Article 29 Proposals and voting results adopted at the meetings of the Nomination Committee shall be reported to the Board of the Company in writing.

Article 30 The Nomination Committee shall maintain written meeting minutes on which members present and other persons shall sign their names.

Article 31 Archives of the Nomination Committee meetings, including notices of meetings, meeting materials, meeting attendance books, power of attorney for proxy members, votes, meeting minutes signed by the attending members and resolutions adopted at the meetings etc., shall be kept by the securities affairs department. Archives of the Nomination Committee meetings shall be kept for 10 years.
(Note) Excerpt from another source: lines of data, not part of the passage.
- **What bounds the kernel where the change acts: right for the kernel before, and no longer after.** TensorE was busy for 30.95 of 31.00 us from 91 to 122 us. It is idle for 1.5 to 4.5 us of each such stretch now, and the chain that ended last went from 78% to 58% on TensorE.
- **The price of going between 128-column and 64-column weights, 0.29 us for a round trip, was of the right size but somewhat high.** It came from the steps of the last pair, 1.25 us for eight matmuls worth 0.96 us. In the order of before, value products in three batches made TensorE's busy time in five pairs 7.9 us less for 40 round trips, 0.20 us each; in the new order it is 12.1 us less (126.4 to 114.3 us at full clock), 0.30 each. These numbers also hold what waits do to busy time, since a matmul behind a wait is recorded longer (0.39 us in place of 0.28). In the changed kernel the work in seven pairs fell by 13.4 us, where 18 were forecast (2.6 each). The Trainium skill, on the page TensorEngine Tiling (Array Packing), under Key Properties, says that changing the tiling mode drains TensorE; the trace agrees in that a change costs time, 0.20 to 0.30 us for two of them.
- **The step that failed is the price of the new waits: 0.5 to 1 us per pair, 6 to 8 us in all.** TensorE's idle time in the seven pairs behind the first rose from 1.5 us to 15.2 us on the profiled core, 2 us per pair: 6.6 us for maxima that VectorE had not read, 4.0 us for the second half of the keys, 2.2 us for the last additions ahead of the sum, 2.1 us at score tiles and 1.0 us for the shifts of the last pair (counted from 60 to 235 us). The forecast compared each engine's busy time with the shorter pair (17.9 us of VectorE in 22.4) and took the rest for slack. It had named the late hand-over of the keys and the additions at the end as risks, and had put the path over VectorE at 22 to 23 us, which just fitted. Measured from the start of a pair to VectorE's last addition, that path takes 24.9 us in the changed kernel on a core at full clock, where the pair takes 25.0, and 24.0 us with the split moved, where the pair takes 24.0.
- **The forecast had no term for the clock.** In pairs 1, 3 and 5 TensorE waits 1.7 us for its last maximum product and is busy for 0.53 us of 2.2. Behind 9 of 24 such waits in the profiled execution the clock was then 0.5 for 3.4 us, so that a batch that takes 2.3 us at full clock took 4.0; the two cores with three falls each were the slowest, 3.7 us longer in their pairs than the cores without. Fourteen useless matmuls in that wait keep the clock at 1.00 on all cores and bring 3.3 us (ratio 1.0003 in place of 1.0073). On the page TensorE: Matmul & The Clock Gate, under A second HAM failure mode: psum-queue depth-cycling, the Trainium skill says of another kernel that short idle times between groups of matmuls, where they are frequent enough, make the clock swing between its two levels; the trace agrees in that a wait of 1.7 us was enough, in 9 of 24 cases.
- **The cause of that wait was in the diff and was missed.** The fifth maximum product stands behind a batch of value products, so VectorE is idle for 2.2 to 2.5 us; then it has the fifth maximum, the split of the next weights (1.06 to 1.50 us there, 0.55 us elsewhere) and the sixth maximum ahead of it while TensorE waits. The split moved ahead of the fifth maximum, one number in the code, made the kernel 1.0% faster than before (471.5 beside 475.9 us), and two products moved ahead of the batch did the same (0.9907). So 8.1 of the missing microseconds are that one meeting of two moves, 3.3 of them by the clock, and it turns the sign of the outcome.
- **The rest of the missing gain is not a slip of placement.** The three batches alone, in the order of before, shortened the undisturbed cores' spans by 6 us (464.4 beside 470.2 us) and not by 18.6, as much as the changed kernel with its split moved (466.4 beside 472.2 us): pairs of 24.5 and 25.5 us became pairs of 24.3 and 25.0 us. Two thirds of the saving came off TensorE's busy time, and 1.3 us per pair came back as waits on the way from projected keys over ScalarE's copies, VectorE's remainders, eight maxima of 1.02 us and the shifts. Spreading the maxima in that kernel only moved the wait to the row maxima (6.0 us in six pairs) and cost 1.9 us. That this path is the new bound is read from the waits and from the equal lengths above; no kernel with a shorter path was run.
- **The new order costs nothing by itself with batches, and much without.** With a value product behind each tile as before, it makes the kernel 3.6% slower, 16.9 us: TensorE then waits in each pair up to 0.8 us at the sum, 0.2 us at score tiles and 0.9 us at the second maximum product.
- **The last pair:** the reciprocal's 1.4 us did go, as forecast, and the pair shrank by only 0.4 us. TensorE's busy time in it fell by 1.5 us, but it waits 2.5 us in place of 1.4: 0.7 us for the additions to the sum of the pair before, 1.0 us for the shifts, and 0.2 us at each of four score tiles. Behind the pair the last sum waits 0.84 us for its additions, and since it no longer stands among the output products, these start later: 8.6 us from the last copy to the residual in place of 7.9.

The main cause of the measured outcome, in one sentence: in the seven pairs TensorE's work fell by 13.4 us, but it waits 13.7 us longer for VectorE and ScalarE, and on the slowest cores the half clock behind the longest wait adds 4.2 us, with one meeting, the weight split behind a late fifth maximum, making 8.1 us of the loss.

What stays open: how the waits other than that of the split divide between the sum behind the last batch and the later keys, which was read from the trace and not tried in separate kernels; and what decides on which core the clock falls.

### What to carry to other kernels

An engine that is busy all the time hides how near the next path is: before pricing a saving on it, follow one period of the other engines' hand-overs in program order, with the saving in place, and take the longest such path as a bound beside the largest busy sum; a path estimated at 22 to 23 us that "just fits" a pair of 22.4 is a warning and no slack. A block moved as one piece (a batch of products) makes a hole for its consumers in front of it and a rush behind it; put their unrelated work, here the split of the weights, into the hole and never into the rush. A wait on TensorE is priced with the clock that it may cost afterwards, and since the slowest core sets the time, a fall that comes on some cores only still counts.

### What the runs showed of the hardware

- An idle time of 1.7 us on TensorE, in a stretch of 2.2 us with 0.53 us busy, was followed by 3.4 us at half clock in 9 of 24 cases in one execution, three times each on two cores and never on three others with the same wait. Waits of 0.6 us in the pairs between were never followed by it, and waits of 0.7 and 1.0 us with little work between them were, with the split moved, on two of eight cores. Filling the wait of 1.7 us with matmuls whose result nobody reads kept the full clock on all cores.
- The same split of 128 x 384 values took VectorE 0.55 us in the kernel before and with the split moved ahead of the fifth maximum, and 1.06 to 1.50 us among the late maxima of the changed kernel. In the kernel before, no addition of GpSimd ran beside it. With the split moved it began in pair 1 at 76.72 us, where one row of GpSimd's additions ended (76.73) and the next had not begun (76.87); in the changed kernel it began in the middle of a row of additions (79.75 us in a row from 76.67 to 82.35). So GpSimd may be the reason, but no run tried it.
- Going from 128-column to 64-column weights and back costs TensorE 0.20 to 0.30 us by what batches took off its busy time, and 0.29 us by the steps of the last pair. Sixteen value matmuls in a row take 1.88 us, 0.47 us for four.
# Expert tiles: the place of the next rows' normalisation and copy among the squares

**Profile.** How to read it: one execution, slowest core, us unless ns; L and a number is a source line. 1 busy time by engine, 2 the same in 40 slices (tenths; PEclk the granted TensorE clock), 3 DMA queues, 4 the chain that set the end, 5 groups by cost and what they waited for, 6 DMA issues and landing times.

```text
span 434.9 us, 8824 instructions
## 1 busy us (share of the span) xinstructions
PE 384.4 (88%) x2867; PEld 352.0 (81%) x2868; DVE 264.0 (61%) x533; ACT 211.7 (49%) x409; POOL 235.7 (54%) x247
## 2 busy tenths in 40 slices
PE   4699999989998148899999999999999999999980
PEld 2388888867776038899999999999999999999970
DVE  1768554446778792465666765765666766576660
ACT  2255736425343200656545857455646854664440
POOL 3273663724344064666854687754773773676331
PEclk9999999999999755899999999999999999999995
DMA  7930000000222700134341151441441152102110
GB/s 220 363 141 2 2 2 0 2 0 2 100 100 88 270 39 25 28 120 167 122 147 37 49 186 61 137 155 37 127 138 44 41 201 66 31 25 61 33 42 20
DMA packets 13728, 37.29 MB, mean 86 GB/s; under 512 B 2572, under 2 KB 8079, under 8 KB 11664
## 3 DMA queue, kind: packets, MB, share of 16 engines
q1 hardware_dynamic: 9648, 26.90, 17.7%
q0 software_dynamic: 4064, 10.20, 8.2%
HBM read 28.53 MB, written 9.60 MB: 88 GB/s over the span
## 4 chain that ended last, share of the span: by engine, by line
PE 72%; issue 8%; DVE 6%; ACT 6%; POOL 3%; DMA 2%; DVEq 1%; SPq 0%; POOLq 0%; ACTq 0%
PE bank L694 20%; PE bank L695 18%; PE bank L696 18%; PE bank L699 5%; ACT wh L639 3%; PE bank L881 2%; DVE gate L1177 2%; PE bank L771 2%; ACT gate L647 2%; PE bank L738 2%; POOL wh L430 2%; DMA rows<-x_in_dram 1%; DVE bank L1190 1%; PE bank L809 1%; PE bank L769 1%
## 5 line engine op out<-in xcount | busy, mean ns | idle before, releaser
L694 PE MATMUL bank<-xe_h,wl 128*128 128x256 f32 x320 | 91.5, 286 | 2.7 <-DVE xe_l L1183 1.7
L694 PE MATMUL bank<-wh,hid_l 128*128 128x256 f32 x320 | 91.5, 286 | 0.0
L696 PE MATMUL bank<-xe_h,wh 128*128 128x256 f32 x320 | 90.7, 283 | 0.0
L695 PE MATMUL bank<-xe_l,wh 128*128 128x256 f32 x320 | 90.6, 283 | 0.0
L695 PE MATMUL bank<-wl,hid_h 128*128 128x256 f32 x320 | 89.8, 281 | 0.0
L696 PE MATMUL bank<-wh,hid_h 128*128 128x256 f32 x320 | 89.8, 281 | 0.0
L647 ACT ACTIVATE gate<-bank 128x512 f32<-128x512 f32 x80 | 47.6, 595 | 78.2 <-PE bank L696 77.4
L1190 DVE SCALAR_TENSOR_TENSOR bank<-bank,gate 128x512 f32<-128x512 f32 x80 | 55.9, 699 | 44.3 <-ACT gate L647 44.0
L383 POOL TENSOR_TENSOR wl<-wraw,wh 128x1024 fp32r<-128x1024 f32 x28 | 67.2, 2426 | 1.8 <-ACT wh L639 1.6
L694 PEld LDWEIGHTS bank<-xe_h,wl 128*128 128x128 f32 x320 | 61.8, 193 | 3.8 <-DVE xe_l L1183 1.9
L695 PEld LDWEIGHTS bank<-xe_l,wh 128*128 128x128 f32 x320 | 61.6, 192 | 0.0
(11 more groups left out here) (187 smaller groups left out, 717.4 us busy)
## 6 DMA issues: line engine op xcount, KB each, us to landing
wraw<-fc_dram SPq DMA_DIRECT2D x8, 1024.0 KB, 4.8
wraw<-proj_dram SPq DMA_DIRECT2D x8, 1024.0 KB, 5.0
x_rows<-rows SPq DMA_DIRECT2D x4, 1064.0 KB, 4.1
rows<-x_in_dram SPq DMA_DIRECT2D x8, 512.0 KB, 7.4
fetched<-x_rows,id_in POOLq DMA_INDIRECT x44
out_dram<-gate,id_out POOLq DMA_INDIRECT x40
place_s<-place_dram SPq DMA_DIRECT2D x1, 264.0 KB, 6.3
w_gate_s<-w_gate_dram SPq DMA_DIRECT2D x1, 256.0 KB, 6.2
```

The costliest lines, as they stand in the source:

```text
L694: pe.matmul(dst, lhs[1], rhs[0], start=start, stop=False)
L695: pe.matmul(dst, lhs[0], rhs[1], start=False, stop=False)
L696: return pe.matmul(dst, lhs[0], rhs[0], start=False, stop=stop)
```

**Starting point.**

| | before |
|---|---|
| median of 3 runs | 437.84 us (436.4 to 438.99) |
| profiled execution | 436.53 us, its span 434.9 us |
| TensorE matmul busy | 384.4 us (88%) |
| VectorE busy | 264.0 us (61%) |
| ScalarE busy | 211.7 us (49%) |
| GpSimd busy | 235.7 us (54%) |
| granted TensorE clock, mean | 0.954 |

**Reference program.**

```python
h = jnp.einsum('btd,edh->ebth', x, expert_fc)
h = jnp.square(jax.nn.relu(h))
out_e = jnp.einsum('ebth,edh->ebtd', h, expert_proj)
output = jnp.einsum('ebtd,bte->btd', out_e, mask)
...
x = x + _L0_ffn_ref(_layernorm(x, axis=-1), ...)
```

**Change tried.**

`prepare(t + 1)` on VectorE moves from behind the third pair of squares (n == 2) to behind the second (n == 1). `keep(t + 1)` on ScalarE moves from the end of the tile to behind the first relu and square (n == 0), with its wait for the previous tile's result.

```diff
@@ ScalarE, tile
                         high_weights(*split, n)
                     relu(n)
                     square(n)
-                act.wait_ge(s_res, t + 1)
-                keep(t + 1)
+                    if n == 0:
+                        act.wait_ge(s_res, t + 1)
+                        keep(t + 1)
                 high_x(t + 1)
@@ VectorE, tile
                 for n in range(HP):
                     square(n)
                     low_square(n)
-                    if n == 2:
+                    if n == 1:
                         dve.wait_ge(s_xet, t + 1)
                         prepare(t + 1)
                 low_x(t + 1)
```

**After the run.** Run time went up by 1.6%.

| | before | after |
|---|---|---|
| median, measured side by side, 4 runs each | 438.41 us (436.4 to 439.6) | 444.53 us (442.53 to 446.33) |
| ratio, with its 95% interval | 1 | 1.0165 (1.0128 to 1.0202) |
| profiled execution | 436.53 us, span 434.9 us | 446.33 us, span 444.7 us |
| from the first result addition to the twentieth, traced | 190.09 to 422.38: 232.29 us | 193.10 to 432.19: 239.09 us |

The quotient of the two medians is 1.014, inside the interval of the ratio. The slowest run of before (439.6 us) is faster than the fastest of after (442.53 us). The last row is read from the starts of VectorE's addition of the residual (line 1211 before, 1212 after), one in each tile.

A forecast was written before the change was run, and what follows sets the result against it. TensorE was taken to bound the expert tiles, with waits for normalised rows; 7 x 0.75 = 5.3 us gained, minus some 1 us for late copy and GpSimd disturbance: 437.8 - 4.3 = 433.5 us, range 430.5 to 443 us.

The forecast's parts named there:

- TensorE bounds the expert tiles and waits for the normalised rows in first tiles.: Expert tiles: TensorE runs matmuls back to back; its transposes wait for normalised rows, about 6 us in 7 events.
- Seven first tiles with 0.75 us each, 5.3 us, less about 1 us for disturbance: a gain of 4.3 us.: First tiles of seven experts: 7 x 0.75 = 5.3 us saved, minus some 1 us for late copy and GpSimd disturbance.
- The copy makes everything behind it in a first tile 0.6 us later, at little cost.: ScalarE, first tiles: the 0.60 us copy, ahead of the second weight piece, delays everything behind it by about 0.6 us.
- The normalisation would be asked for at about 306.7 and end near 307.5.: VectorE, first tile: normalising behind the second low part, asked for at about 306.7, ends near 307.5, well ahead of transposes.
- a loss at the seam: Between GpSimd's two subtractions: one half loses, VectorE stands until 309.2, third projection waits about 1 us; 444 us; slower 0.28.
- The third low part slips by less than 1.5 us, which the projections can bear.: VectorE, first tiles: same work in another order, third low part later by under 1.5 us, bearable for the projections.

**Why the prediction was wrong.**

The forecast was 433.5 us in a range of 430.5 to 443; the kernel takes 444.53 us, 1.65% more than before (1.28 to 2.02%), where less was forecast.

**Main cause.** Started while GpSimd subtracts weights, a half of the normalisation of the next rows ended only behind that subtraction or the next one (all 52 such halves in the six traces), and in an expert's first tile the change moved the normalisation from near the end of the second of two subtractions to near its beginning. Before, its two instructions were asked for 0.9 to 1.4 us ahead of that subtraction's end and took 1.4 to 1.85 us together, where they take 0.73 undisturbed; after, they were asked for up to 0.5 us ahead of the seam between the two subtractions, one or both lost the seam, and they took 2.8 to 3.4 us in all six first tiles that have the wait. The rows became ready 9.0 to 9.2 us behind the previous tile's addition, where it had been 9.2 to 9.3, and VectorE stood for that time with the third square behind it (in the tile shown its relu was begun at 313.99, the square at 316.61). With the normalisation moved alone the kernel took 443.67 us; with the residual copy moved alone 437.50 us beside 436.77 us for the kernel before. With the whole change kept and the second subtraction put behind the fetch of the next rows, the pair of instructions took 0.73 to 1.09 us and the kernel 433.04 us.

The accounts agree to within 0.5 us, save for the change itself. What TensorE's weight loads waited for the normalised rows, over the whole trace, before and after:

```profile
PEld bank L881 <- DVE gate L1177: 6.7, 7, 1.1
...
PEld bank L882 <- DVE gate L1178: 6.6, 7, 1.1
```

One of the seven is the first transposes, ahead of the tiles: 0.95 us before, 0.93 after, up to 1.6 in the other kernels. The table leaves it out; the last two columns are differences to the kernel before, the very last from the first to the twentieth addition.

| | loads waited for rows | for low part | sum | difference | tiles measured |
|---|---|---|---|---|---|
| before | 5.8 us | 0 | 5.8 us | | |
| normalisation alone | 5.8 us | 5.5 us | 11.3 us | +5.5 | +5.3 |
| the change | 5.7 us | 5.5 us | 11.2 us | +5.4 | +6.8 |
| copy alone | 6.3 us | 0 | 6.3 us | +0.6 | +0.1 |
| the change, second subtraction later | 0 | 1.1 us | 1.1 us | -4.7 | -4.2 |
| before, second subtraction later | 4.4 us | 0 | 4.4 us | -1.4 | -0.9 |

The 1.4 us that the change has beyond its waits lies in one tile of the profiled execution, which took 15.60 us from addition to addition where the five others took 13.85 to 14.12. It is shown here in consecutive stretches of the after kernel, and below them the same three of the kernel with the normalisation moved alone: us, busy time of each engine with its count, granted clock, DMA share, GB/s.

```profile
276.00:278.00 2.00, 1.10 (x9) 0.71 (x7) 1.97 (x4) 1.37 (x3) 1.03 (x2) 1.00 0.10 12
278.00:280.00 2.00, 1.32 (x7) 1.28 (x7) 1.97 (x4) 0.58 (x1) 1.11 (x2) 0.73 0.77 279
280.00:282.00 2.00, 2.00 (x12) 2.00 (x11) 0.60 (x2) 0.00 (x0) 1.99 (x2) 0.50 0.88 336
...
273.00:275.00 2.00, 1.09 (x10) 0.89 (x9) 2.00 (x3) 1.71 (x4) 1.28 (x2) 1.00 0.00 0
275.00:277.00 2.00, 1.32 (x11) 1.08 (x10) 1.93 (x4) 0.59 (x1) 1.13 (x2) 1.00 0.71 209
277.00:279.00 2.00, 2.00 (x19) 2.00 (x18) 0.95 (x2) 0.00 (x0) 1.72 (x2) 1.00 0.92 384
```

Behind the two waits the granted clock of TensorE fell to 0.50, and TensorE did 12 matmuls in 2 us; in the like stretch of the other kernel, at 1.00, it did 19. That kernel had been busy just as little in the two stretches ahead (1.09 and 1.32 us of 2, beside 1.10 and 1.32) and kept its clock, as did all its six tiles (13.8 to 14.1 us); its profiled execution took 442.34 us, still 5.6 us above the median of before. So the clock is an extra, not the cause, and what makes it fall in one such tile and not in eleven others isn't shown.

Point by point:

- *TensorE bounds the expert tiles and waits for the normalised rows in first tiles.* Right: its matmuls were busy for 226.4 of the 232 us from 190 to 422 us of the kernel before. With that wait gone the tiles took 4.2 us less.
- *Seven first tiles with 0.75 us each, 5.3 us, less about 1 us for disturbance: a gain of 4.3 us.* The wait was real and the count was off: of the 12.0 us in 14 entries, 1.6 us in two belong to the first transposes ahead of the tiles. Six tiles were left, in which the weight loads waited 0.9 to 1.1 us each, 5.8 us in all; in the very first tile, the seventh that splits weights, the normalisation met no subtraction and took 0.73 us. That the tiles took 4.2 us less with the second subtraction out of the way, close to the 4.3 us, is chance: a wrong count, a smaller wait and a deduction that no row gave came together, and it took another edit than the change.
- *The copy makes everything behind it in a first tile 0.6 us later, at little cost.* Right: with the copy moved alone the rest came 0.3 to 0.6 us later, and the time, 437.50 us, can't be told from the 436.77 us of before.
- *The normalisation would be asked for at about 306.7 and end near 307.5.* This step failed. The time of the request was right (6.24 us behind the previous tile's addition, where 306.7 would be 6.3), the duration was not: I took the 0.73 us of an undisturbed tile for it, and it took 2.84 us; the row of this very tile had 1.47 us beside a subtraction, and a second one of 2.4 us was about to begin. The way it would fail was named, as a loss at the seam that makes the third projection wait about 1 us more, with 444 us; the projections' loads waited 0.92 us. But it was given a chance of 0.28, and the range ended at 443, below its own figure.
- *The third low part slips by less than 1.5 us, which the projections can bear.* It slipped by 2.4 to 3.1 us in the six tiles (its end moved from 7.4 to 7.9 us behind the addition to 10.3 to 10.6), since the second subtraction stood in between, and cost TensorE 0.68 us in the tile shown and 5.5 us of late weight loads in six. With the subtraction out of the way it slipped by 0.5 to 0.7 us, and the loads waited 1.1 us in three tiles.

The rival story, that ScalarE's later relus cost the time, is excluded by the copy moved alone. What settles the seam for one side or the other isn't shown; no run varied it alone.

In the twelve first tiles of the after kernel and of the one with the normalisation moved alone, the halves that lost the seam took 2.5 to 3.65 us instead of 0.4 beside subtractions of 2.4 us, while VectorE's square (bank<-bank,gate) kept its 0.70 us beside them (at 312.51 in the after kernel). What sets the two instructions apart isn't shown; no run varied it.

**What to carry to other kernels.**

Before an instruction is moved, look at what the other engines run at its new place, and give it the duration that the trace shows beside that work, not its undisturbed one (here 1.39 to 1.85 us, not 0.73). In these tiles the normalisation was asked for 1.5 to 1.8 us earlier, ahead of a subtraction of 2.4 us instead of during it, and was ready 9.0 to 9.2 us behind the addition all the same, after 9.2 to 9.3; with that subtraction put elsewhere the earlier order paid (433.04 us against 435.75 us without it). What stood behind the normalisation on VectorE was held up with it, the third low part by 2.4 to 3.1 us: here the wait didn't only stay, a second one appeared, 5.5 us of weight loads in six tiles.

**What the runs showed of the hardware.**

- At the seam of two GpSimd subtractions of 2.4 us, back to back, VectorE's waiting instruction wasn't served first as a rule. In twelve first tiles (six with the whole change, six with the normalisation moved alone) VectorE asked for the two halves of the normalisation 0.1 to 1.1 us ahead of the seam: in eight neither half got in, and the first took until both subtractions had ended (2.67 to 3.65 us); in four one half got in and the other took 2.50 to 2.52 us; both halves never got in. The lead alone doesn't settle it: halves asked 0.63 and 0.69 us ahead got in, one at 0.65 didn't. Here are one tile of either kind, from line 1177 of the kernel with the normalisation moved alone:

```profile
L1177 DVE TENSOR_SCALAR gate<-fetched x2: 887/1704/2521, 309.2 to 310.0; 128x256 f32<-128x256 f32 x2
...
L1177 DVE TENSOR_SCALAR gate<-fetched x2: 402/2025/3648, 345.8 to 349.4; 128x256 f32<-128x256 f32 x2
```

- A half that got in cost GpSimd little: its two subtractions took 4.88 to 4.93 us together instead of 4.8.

Article 32 Before announcement of the resolutions by the Company in accordance with the legal procedure, the attending members, other attendants, and the recording and service personnel shall fulfill confidentiality obligation to the contents of resolutions.

Article 33 Any matters not covered herein shall be subject to the relevant national laws, administrative regulations, departmental rules, the Listing Rules and the Articles of Association.

Article 34 Where these Terms of Reference conflict with the national laws and regulations, the Listing Rules or the Articles of Association, the Board of the Company shall revise these Terms of Reference immediately for approval by the Board.

Article 35 These Terms of Reference shall be subject to the amendment and interpretation of the Board of the Company.

Article 36 These Terms of Reference shall come into effect after consideration and approval by the Board and from the date on which the overseas-listed foreign shares (H Shares) of the Company are publicly issued and listed on the main board of The Stock Exchange of Hong Kong Limited.